Q: How can developers contribute to the project?
A: All our development is taking place in the open. Project Lambda and Project Coin are both hosted at OpenJDK, and the mailing lists are open to the public. We've gotten lots of feedback from the community already.
The JVM Language Summit
Q: You helped host the JVM Language Summit, which was held on July 26-28 of 2010. How would you assess the state of the art of language design and implementation on the JVM, and the present and future capabilities of the JVM itself?

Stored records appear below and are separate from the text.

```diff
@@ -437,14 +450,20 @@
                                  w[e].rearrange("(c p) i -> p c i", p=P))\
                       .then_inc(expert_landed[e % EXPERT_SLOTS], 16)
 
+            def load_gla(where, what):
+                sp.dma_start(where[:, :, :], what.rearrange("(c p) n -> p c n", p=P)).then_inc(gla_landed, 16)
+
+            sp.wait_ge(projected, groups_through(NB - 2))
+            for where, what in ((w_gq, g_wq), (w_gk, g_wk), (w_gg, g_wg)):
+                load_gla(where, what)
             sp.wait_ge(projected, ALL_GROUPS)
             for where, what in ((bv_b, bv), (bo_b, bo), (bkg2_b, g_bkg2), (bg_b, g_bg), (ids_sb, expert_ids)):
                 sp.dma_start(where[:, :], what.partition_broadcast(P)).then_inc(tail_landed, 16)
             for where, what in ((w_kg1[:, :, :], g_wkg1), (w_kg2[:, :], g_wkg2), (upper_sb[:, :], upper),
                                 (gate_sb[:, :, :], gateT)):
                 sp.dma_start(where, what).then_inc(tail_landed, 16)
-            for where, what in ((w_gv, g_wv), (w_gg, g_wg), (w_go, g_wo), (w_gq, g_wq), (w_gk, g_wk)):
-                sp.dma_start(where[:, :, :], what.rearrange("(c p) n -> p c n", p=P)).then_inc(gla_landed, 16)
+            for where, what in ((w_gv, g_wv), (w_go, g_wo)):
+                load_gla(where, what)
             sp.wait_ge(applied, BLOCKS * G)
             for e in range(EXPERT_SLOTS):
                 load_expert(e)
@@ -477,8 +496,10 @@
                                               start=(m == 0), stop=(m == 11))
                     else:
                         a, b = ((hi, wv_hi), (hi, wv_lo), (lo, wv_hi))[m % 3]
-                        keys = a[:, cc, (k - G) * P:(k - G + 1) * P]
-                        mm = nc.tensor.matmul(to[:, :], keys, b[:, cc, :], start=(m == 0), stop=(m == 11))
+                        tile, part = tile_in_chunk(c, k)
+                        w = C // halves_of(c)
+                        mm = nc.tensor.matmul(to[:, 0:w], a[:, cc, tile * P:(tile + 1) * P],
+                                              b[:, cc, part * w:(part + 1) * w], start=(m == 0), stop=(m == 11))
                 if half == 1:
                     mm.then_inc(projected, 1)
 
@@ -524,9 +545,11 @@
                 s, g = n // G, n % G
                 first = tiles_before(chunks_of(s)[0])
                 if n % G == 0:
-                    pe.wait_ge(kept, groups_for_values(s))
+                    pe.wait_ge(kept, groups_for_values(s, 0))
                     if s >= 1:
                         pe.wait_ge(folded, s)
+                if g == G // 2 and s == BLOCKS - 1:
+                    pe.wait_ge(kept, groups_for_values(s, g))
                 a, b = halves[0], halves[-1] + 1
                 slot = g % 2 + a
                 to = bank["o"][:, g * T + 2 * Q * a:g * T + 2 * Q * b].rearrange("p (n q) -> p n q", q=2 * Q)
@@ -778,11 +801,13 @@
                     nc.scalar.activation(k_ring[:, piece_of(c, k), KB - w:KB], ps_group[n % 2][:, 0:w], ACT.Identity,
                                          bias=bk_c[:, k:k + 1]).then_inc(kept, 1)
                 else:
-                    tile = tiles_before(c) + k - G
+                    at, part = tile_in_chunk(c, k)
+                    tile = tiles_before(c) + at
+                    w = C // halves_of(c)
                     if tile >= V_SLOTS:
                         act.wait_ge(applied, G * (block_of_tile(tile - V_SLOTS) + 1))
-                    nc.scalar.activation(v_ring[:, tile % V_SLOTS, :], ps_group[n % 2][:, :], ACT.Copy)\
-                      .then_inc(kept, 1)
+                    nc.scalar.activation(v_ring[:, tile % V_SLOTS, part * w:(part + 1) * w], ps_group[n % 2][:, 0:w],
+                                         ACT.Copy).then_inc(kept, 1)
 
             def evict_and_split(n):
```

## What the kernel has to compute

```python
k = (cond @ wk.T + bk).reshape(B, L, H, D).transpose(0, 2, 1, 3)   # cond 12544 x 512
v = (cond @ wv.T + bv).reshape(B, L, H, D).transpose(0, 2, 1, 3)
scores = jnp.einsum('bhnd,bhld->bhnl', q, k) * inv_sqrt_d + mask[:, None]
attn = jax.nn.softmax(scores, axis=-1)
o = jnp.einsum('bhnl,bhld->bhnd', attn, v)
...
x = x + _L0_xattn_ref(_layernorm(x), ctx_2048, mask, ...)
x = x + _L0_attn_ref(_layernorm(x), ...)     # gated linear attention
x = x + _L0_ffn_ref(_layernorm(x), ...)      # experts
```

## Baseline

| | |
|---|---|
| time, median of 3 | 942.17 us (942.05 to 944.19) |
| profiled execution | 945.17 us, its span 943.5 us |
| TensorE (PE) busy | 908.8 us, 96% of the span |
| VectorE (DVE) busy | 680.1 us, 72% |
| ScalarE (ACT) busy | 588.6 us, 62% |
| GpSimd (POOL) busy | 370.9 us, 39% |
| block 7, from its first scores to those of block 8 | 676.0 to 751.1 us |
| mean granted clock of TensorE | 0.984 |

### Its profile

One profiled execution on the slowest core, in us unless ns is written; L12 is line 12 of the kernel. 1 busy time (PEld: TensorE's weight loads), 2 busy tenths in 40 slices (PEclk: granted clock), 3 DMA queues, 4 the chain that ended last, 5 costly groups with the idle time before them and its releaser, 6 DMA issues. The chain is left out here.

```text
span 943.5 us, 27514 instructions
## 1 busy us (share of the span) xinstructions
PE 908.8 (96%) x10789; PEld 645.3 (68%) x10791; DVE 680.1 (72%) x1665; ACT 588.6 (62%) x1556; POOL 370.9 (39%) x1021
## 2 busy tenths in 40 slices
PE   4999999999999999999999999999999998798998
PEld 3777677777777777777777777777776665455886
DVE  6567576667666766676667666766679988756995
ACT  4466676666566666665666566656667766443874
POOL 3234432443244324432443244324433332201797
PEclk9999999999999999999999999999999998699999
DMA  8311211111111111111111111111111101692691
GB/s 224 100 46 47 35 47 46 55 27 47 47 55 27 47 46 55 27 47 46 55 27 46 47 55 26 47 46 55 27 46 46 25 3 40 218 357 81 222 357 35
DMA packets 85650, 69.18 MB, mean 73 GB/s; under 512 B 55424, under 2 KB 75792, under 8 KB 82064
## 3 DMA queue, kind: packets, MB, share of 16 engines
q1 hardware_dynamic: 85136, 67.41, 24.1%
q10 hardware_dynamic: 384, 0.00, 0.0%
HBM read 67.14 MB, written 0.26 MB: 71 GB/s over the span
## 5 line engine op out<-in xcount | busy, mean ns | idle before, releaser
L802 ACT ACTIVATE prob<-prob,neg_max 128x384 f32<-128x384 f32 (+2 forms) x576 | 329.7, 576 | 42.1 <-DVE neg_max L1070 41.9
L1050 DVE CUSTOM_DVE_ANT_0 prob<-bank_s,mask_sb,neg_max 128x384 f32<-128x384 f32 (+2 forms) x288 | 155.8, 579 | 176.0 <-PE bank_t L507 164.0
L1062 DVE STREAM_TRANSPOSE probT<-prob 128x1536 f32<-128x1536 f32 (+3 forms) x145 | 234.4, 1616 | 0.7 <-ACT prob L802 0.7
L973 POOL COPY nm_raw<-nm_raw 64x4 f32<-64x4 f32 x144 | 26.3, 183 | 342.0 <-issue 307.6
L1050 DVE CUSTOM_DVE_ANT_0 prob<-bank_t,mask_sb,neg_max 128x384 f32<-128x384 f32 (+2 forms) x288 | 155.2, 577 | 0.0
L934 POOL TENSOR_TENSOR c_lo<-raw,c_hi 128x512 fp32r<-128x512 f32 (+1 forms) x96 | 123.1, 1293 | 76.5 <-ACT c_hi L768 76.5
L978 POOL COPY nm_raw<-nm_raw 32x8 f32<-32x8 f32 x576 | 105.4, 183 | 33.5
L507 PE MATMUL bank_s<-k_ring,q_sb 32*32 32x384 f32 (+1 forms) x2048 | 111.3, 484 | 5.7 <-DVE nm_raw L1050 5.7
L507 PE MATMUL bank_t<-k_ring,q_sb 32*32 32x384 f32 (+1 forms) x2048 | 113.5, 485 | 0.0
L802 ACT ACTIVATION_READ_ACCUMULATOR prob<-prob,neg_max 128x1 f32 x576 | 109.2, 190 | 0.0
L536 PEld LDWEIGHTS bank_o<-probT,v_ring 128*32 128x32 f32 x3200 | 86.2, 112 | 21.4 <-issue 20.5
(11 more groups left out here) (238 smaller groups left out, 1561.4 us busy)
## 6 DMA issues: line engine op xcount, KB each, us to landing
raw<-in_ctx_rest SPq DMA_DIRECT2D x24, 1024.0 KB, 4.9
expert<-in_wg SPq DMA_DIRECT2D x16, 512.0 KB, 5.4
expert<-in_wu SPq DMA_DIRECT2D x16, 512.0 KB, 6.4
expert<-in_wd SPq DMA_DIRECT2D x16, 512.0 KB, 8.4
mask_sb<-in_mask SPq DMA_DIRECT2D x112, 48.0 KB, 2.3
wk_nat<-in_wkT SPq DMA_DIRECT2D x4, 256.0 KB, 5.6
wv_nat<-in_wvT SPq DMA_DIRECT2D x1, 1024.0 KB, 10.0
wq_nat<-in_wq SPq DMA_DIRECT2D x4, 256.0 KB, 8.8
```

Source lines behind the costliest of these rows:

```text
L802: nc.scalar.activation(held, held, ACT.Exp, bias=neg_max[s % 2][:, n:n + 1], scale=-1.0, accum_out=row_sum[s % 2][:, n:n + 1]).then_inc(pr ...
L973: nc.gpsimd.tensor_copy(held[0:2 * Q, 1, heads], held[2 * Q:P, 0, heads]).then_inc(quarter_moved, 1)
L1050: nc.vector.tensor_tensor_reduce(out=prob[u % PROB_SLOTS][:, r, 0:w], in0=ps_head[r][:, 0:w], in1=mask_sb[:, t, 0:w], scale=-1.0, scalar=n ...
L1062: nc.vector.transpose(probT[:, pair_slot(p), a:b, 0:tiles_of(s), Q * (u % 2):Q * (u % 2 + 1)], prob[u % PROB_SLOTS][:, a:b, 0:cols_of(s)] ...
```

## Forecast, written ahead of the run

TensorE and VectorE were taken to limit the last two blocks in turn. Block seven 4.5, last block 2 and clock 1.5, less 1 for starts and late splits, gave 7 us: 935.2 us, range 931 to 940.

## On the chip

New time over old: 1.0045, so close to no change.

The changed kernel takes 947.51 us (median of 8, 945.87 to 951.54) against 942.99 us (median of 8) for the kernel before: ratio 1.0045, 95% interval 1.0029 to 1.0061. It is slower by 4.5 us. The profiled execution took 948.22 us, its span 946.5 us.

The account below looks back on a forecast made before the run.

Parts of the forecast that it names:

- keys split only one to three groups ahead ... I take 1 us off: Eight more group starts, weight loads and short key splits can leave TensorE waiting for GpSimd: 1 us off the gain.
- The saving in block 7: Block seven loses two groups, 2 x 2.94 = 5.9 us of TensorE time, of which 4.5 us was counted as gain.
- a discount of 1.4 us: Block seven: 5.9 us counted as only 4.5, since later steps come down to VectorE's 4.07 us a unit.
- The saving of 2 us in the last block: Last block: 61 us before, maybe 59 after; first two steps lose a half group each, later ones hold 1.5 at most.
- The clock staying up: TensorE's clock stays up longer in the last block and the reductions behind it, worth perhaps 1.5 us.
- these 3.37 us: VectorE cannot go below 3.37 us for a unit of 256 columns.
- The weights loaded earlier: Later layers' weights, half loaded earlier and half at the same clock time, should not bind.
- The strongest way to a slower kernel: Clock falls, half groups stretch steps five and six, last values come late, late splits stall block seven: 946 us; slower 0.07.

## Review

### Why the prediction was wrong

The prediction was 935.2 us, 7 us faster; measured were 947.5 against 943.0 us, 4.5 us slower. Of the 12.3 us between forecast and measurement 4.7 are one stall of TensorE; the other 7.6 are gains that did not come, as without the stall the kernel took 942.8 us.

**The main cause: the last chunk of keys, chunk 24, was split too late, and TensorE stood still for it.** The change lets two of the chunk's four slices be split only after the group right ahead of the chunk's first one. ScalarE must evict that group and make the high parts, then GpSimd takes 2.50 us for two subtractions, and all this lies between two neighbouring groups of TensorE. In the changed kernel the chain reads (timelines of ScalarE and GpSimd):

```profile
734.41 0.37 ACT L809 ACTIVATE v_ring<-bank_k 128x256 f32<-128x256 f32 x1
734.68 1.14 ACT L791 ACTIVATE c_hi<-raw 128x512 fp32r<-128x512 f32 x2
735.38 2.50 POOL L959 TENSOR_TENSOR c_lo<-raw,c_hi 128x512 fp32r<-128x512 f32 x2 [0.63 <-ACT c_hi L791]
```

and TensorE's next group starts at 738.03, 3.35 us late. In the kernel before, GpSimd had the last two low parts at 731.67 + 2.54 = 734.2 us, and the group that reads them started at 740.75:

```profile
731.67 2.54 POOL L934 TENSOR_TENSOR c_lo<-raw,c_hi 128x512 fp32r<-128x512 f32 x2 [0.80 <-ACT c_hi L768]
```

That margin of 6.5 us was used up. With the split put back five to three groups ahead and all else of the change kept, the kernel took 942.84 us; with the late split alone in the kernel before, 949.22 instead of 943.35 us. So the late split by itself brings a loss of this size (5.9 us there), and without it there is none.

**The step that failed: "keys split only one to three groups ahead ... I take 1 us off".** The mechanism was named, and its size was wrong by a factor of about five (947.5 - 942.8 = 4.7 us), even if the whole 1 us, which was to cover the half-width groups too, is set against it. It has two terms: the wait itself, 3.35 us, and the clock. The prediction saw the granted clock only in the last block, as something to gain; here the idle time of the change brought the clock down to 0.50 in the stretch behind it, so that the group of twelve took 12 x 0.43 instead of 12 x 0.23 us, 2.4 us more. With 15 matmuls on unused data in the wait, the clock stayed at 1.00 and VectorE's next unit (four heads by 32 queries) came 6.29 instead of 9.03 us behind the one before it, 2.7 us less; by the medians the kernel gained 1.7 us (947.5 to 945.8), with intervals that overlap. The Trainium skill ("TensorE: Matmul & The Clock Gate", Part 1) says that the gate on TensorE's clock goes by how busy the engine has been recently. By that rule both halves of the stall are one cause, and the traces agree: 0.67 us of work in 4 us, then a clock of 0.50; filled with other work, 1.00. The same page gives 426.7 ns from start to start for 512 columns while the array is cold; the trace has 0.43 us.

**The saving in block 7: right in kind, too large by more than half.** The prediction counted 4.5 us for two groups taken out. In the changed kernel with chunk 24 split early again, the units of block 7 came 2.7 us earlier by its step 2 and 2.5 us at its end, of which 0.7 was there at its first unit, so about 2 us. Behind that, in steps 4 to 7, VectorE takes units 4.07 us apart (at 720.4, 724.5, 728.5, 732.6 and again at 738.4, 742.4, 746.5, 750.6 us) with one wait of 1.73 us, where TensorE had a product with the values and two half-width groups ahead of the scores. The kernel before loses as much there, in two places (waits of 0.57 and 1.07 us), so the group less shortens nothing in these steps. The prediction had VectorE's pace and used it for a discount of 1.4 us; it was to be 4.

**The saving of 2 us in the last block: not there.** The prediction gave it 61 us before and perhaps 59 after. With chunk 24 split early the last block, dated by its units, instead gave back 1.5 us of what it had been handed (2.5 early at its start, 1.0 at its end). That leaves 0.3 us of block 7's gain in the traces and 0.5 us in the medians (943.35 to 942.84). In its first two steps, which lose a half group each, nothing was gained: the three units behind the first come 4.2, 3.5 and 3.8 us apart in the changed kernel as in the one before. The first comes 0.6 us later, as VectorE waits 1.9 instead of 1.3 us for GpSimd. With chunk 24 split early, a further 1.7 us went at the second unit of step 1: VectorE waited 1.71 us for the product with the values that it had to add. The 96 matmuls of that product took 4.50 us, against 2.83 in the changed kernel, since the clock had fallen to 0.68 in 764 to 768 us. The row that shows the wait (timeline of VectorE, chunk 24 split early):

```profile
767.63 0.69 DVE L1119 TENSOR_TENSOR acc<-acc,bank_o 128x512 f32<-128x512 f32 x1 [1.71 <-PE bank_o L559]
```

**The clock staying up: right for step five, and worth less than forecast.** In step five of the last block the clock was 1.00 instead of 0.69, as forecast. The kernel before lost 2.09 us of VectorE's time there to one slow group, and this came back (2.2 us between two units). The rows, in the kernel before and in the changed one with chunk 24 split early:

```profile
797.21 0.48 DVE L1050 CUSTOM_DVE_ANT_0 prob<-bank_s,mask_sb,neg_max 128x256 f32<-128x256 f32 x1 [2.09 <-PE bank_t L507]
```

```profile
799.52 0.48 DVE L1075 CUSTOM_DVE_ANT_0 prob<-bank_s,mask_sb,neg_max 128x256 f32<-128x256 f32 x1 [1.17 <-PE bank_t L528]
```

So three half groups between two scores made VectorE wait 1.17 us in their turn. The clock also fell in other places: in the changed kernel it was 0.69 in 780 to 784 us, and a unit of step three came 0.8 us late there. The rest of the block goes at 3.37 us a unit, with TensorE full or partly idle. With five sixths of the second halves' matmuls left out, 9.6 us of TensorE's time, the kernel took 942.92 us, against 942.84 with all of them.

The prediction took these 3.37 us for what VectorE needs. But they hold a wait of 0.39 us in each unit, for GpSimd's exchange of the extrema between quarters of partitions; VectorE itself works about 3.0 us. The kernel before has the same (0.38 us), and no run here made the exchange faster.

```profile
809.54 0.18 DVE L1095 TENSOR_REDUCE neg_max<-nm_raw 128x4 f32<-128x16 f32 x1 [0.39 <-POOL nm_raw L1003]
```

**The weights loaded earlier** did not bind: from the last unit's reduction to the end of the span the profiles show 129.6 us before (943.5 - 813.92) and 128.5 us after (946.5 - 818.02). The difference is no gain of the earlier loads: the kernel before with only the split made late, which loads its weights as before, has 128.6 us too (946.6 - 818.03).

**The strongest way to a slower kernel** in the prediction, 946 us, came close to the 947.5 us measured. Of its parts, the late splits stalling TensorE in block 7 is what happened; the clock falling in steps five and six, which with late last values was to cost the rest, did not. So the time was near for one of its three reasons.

A: The JVM Language Summit has been a fantastic success. For the last three years running, we've had an amazing collaboration between VM developers (with architect-level representation from all three major commercial VMs) and language designers and implementers. Much of the discussion has fed directly into the JSR-292 process. The JVM has always been a good platform for implementing languages, but there have always been pain points because the JVM has a small number of aspects that are Java-specific, though fewer than you might think. But through the collaboration with language developers, we've been able to reduce the size and impact of these areas of mismatch. If I were building a new language today, there's no way I would consider writing a native compiler -- I'd much rather target the JVM, and get portability, garbage collection, high-quality compilation, concurrency control, tools, serviceability, and lots of other features for free.